SLAUGHTER — Strappado (review)

SLAUGHTER — Strappado album cover Album · 1987 · Thrash Metal Buy this album from MMA partners
3.5/5 ·
voila_la_scorie
To think that a Canadian band had a hand in shaping death metal. Canadian bands rarely prove to be influential in much. It's not because the music isn't good. It's just that Canadian bands tend to get noticed by a few people who really appreciate what they hear and ignored by most other people. But my compatriots have made a mark here and there with Rush and Anvil probably being the most influential in shaping metal. Voivod are just Voivod: unique and inimitable.
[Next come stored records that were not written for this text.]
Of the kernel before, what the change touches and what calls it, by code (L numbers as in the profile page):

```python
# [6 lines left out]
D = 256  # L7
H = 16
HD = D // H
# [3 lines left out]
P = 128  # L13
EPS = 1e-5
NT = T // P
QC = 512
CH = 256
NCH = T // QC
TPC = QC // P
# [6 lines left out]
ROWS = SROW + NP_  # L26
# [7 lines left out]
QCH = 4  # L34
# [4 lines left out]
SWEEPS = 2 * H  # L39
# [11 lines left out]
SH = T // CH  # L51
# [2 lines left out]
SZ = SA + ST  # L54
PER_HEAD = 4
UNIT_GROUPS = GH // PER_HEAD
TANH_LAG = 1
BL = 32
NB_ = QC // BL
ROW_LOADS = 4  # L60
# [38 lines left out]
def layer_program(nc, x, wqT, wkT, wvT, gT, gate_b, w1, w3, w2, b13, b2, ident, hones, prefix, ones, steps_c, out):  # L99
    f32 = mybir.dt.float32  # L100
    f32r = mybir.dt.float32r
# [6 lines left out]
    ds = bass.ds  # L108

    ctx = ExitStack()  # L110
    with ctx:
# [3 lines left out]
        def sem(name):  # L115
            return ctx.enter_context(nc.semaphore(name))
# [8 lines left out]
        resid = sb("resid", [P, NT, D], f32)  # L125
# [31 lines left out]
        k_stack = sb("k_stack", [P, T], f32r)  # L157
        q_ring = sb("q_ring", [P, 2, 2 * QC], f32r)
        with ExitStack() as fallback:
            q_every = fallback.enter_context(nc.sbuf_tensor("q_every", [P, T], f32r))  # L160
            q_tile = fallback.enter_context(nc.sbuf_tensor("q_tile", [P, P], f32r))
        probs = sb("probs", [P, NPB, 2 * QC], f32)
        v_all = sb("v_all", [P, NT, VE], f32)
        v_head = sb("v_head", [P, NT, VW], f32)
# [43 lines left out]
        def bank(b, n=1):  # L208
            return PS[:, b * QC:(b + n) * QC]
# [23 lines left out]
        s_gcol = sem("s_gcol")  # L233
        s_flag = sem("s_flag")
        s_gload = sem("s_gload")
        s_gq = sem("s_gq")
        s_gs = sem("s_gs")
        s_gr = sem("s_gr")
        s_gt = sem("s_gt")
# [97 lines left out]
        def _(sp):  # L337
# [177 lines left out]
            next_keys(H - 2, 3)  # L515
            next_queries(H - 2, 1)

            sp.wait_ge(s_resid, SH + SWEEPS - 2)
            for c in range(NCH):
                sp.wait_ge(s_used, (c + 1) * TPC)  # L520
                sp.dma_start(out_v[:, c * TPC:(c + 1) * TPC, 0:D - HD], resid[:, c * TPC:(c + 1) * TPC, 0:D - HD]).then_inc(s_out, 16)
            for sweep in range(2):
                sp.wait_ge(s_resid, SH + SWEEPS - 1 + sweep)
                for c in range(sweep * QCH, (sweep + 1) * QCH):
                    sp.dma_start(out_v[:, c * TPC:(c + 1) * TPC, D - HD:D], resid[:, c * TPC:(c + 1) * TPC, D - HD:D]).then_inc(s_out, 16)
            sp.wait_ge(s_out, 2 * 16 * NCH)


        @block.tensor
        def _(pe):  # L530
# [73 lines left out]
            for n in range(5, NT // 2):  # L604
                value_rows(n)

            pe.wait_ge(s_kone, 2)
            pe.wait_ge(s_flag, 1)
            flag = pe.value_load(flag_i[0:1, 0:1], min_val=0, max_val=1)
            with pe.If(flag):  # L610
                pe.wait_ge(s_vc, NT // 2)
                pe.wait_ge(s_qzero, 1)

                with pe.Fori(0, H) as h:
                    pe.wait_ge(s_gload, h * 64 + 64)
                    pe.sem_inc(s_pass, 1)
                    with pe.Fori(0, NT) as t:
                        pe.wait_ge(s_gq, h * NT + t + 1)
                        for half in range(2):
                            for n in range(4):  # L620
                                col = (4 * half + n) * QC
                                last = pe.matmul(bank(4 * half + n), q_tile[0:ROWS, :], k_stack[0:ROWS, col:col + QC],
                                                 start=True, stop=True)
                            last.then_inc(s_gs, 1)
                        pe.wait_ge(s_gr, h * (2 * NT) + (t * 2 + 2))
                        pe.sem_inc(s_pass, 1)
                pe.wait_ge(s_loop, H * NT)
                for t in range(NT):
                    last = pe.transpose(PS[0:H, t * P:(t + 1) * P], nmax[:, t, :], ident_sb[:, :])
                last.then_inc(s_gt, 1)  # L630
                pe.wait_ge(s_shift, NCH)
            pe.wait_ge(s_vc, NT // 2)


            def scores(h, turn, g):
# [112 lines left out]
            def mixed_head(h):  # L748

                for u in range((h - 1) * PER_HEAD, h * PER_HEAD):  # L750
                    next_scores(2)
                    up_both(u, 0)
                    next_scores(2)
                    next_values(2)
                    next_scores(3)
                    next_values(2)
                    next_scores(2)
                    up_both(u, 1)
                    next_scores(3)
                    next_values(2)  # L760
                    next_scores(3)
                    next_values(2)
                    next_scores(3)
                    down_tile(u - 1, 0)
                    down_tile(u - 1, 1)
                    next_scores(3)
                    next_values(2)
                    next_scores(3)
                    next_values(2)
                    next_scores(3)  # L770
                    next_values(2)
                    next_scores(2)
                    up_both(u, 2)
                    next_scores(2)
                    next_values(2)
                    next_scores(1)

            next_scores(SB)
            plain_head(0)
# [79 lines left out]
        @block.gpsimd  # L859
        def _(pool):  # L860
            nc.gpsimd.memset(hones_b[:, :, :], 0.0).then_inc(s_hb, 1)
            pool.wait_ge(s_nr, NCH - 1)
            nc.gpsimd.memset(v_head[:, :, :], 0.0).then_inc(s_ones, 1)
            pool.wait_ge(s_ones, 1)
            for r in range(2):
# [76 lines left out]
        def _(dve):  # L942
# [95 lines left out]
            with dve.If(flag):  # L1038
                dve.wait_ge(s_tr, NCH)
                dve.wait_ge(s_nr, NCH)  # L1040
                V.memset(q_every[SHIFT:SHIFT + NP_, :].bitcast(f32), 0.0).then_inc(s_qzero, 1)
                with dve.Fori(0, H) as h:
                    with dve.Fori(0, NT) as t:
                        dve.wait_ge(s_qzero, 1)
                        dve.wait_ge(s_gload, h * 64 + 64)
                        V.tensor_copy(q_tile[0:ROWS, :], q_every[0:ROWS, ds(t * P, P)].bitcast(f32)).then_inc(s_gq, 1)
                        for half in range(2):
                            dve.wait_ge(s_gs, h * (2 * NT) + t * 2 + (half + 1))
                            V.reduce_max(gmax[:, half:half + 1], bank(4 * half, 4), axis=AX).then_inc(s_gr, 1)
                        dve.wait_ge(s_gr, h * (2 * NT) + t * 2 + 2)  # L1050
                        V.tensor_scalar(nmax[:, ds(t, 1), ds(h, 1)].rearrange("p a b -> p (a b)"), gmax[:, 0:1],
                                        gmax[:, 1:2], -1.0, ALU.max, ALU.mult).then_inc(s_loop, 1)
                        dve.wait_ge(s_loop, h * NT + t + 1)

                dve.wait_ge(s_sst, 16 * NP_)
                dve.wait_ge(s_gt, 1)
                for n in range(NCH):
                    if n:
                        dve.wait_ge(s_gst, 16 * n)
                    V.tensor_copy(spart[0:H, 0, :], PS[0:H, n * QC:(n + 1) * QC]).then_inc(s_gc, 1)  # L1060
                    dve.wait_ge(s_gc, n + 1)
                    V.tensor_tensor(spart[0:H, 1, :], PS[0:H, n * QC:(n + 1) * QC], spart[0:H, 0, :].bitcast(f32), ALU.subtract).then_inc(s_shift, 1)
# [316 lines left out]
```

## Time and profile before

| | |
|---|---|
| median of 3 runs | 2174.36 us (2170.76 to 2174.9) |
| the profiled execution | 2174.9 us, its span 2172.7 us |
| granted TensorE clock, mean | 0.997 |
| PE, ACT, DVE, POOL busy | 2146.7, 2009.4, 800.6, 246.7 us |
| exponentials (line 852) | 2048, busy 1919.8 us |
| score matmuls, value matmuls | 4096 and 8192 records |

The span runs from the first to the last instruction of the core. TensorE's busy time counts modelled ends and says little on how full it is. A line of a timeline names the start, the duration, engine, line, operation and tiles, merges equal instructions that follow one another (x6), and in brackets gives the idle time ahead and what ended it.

Slaughter, originally called Slaughterhouse, are not to be confused with the glam metal band Slaughter. These Canucks were on a mission which was to play really noisy, aggressive music that combined influences from Hellhammer/Celtic Frost, Slayer, Venom, and Wendy Williams and the Plasmatics. They admit to not starting out as very good musicians and didn't entertain any lofty goals of becoming famous. Music was for enjoyment and sharing, meant to be heard. They often handed out cassettes at their shows and were all for the free trading of music. They also threw baby doll heads at their shows and blew their noses on the audience. In two interviews I read last night, I learned that they were also close friends with fellow Torontonian thrashers Sacrifice and got on well with the guys in Razor. One claim to fame they have is that Chuck Schuldiner (yes, THE Chuck Schuldiner!) played guitar in the band for a short time in 1986.

"Strappado" was recorded in 1986 and finally released in 1987. The CD reissue I picked up includes the entire album plus additional bonus tracks of unedited album material and outtakes. The sound quality of the album proper is as you might expect for an extreme metal band without big money backing their recording: it is pretty brutish and unclean, but that also suits the music very well. Really very well! The intent behind the music is exactly what the members admit to: that they were making extreme aggressive noise. The guitars are as dirty and ungraceful as a dung-smeared troll armory being tested as Gargantua's chainsaw teeth; the bass is in the mix somewhere; and the drums conjure up every image of a Goblin metal foundry whose machine press is in dire need of re-calibration. At one point, the drum mixing is so over-the-top that instead of sounding like solid snare hits with spaces in between, the spaces seem to be filled with the sound of compressed air swelling up like the rebound wave that comes up after you punch a waterbed.

The bonus tracks are even muddier but honestly don't sound any worse than some early death metal eps, and I'm of the impression that the bonus tracks are on par with early material by Dismember or Entombed. The vocals are suitably gruff and motorcycle gang member growly. Forget the blowing noses as you'd have been as likely to be showered in phlegm and spittle at one of Slaughter's shows.

A lot of Canadian bands have a certain unique charm about them. The members of Rush are nice and funny guys writing intelligent music; Helix has that night-of-the-hockey-game party rock sound; Anvil, the hardworking under-rated metal flag bearers. Slaughter was just about brashness, brutishness, and unclassy violent noise. And having fun doing it! Why did they quit so soon? The music industry tried to take all the fun out. And according to the interviews I read, they are not likely to come back either. Then again, those were old interviews.

Is this good "music"? I don't think so. The riffs are simple and almost cliche, the drumming way in the lack of interesting fills, the songs with every shred of melody hacksawed off. Does it achieve its goal? Oh, yeah! As an old high school friend of mine once said about some of my musical preferences, "This makes as much noise as an explosion with a back beat".